Let me be the first to offer my condolences to Brad Mills. Now I'm sure Mills doesn't think he needs my condolences. After all, he just achieved his dream, which is becoming the manager of a major league baseball team.
But that team is the Houston Astros.
Mills, who accepted the job today, was actually the second choice of Astros management. But as in all things except Carlos Lee, Drayton McLane was too cheap to pay, and Manny Acta, the team's first choice, turned them down to take the manager's job with the Cleveland Indians.
The reporting is that Acta wanted a three-year deal, but the Astros were only willing to offer a two-year job, so Acta told Drayton to shove it and went to Cleveland.
Of course, it could also be that Acta -- who we were told had a great knowledge of the Astros personnel -- figured that he would have better luck managing a club with some talent on its roster than he would with the Astros.
Mills has never managed in the majors before, but he managed for 11 years in the minors, and for the past six years, he's been the bench coach for Terry Francona and the Boston Red Sox. And if he hasn't realized it yet (I'm sure that he soon will), the Astros are nowhere near the Boston Red Sox.
And that's why I want to offer up my condolences. Because Mills is used to dealing with people like Francona and Boston GM Theo Epstein. But in Houston, he's got to deal with the likes of Ed Wade and Drayton McLane.
Epstein is known as one of those general managers who believes in stats and is known for making trades that actually better his club. Epstein would have never signed Kaz Matsui to a multi-year, multi-million dollar contract. And when Manny Ramirez became too much of a distraction for the Red Sox, Epstein pulled off a trade that landed Jason Bay.
The Astros, meanwhile, are a team of slackers who, Michael Bourn and Hunter Pence aside, aren't much known for hustle. Epstein would have never let his bosses trade for the likes of Miguel Tejada, and along with never signing Matsui, it's doubtful that Epstein would have let his bosses sign Carlos Lee. Because while Boston has a Carlos Lee type hitter in David Ortiz, the Red Sox, unlike the Astros with Lee, never have to play Ortiz in the field.
Mills might think that Ramirez was a distraction with Boston, but wait until he has to deal with a left fielder who misses days in spring training because he is attending a rodeo. And every now and then, Ramirez would actually make an effort in left field, whereas the only time Lee ever shows effort is when it comes to getting to the post-game buffet.
And when Ramirez became too troublesome, he was traded. When Miguel Tejada got into jam after jam with the government, the Astros made him a team leader.
So Brad Mills, the Red Sox this is not. The Astros are not a very talented team. The farm system is pretty empty. And the owner, though not understanding baseball, likes to interfere with the baseball people and make important decisions.
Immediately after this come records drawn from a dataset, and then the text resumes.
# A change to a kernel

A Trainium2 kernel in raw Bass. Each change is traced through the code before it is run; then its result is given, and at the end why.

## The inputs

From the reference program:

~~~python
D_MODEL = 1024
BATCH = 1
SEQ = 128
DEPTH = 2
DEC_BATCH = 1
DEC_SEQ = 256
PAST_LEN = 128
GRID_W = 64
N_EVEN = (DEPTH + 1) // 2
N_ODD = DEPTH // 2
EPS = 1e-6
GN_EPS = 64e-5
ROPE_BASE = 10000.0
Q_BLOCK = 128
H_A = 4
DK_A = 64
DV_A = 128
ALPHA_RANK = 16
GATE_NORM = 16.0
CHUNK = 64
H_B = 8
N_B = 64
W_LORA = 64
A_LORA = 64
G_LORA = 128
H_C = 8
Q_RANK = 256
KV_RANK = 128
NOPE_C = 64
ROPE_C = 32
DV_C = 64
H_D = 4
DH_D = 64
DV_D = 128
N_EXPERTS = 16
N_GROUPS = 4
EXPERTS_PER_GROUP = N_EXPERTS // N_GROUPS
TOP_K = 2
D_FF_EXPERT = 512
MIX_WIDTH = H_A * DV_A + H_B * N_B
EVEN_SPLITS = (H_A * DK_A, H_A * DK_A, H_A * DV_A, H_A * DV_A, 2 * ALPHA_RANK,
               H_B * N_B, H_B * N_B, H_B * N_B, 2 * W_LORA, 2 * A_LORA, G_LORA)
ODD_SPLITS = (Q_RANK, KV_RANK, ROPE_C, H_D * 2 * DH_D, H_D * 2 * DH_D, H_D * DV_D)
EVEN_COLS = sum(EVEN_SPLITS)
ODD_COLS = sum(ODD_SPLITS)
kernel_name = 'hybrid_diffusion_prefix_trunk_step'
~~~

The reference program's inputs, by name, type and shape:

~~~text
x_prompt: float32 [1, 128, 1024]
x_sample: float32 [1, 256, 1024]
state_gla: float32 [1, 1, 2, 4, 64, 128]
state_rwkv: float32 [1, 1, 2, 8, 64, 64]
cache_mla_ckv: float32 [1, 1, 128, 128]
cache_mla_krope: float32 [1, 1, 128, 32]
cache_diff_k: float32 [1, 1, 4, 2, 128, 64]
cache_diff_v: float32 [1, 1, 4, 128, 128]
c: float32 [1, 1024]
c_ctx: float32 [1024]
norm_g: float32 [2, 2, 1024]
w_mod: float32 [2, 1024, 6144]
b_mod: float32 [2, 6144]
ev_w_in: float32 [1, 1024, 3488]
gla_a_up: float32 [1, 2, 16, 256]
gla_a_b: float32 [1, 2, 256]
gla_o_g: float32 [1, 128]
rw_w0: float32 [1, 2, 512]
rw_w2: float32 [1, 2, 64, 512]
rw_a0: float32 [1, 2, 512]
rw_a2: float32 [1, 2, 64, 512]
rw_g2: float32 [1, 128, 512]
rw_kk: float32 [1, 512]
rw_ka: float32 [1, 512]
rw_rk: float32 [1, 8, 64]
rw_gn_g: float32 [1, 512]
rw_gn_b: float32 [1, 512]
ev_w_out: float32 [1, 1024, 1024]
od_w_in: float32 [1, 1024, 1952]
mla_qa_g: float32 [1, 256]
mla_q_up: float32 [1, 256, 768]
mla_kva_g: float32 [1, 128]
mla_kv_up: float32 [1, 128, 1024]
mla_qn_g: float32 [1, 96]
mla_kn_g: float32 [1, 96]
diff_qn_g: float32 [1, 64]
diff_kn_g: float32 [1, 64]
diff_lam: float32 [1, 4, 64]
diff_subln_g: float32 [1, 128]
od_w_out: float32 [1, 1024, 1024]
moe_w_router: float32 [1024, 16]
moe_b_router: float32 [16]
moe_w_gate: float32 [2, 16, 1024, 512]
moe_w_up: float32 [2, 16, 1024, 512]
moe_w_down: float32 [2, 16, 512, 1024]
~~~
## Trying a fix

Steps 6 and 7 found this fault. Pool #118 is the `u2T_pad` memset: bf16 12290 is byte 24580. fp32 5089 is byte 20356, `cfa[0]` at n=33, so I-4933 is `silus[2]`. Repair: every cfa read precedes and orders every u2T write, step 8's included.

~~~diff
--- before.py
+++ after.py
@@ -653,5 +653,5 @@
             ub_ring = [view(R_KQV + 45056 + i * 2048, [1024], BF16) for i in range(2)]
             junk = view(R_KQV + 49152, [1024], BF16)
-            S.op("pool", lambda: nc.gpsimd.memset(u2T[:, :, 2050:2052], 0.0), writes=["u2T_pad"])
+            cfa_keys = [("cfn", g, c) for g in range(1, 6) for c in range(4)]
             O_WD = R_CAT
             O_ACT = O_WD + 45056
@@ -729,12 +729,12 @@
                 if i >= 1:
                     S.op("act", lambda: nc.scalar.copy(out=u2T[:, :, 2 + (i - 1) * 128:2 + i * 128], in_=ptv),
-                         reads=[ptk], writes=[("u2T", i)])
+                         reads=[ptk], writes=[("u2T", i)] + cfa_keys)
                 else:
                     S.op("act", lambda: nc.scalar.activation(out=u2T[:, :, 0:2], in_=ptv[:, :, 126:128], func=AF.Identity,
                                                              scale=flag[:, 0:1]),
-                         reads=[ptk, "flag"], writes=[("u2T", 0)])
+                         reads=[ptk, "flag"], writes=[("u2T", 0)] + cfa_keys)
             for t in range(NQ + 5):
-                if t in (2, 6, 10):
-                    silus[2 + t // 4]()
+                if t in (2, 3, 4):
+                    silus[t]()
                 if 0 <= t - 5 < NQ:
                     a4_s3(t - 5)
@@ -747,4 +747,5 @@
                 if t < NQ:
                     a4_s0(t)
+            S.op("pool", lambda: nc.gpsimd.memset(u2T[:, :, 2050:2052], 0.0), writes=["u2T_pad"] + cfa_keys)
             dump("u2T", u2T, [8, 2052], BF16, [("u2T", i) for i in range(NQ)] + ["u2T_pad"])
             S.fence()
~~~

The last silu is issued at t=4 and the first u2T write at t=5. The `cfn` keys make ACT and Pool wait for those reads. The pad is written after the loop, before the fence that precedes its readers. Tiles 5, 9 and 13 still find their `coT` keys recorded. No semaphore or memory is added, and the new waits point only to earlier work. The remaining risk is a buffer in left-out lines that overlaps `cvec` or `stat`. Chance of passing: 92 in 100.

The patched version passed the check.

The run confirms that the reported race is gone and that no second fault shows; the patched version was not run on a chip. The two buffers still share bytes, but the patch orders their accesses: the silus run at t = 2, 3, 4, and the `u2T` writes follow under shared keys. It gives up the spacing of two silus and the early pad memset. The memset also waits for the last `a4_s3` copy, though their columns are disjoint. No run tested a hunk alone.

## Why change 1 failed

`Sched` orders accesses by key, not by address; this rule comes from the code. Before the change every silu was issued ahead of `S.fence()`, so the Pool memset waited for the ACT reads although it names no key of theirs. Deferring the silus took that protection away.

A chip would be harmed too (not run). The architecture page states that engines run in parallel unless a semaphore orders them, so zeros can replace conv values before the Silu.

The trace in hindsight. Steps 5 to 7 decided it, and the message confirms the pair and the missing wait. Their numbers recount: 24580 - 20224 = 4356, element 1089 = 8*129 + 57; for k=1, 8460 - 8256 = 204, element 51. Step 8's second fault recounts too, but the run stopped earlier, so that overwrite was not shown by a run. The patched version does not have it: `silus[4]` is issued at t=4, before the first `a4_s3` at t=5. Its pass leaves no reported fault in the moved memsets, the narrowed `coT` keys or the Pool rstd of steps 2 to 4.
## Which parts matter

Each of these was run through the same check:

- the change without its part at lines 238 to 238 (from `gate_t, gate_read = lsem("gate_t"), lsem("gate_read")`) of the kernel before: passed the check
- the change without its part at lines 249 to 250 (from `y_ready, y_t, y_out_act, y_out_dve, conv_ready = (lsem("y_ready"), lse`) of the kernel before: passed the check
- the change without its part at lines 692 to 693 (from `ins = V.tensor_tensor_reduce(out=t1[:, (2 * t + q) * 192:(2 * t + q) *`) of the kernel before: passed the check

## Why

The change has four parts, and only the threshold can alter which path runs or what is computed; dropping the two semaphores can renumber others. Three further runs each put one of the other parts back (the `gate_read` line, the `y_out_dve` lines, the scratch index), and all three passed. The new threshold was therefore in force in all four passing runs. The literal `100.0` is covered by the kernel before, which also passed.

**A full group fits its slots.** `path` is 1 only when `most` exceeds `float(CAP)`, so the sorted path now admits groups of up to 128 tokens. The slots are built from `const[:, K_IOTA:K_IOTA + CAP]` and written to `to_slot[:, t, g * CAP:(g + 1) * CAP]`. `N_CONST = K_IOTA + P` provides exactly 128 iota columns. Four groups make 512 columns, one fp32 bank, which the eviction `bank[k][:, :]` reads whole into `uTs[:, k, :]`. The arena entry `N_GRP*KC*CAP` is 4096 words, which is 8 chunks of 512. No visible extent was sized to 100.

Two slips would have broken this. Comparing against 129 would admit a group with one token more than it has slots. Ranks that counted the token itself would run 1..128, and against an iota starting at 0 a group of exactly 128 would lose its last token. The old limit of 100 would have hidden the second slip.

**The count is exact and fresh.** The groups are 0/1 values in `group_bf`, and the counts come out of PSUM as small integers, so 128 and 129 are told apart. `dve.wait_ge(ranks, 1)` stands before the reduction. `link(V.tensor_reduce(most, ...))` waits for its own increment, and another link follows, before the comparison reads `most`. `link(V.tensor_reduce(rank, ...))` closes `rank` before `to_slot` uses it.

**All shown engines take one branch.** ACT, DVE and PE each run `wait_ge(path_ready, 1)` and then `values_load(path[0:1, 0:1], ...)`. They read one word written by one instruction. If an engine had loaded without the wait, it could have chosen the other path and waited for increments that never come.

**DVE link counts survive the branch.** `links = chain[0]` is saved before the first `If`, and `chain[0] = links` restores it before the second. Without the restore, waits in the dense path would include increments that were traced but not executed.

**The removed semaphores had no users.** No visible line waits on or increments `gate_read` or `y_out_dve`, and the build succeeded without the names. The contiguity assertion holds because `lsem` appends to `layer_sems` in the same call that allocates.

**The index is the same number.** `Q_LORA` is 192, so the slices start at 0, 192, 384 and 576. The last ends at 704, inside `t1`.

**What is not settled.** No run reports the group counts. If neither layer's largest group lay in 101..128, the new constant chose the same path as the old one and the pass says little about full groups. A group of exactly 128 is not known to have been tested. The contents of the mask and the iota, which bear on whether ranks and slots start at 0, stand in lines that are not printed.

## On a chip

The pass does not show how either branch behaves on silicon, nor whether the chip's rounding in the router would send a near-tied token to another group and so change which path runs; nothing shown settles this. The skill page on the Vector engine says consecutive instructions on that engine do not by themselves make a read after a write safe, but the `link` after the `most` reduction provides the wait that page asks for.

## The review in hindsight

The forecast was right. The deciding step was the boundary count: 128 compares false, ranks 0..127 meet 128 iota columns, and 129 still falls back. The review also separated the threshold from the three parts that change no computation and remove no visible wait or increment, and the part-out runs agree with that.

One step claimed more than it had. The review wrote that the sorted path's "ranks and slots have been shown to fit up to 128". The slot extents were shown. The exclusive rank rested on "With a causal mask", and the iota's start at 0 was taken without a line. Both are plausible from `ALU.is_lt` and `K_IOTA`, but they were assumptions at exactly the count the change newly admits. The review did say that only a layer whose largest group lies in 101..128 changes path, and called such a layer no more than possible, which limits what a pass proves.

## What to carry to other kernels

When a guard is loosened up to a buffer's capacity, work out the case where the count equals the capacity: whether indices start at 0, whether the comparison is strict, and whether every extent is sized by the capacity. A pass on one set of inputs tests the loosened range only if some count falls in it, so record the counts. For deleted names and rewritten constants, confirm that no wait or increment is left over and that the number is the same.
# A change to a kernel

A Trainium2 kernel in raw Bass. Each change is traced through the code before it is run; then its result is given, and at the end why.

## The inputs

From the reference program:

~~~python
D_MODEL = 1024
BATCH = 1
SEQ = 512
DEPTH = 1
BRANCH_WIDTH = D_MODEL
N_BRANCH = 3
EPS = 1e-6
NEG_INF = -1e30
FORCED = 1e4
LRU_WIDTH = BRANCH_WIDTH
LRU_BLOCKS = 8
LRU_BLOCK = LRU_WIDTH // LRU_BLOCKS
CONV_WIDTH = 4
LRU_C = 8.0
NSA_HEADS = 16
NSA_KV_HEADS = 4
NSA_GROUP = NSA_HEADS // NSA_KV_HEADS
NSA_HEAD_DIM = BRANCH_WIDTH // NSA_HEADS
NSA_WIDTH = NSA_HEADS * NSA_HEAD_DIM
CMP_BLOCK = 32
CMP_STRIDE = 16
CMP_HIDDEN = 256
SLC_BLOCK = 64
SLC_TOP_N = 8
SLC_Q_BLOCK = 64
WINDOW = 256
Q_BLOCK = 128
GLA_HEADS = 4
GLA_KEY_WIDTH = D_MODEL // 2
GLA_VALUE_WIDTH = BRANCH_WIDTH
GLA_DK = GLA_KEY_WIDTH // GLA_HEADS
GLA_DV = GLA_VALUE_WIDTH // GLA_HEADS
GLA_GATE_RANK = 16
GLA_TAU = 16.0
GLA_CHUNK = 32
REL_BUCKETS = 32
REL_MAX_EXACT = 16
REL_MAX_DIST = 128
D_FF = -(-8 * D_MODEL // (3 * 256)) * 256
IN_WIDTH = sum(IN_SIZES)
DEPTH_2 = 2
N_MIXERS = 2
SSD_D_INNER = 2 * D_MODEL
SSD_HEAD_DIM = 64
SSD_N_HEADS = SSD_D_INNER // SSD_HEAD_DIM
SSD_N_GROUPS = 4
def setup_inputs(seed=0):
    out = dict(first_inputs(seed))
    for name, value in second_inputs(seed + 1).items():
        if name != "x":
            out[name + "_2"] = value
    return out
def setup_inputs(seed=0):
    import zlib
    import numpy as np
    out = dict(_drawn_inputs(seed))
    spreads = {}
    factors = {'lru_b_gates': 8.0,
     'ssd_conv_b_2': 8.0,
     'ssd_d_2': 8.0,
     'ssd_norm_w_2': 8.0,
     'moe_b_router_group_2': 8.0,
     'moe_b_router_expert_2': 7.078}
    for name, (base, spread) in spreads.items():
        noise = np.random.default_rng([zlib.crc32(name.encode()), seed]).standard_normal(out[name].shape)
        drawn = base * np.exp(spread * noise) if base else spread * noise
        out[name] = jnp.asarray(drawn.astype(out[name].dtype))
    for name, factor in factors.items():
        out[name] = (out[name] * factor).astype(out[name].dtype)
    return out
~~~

Of course, a plus for Mills is that this is not the Red Sox. He's not going to have to deal with that annoying Red Sox Nation crap. he's not going to have to worry about his every move being questioned constantly on ESPN. And the fans have proven, by their embrace of the likes of Lee and Tejada, that they don't really care about a winning team.
Mills might be lucky. The fans are more concerned with choo-choo trains than they are with winning. The owner doesn't understand the game. And as Jose de Jesus Ortiz writes, Mills is a pal with Ed Wade and Tal Smith, so maybe he will have a bit more protection than Larry Dierker, Phil Garner, etc. had.
But then again, this is the Astros. A team which has quickly become one of the worst in baseball.
So I offer up my condolences to Mills. He's got his wish. He's a big league manager. And I wish him the best of luck.
With this club, he's going to need it.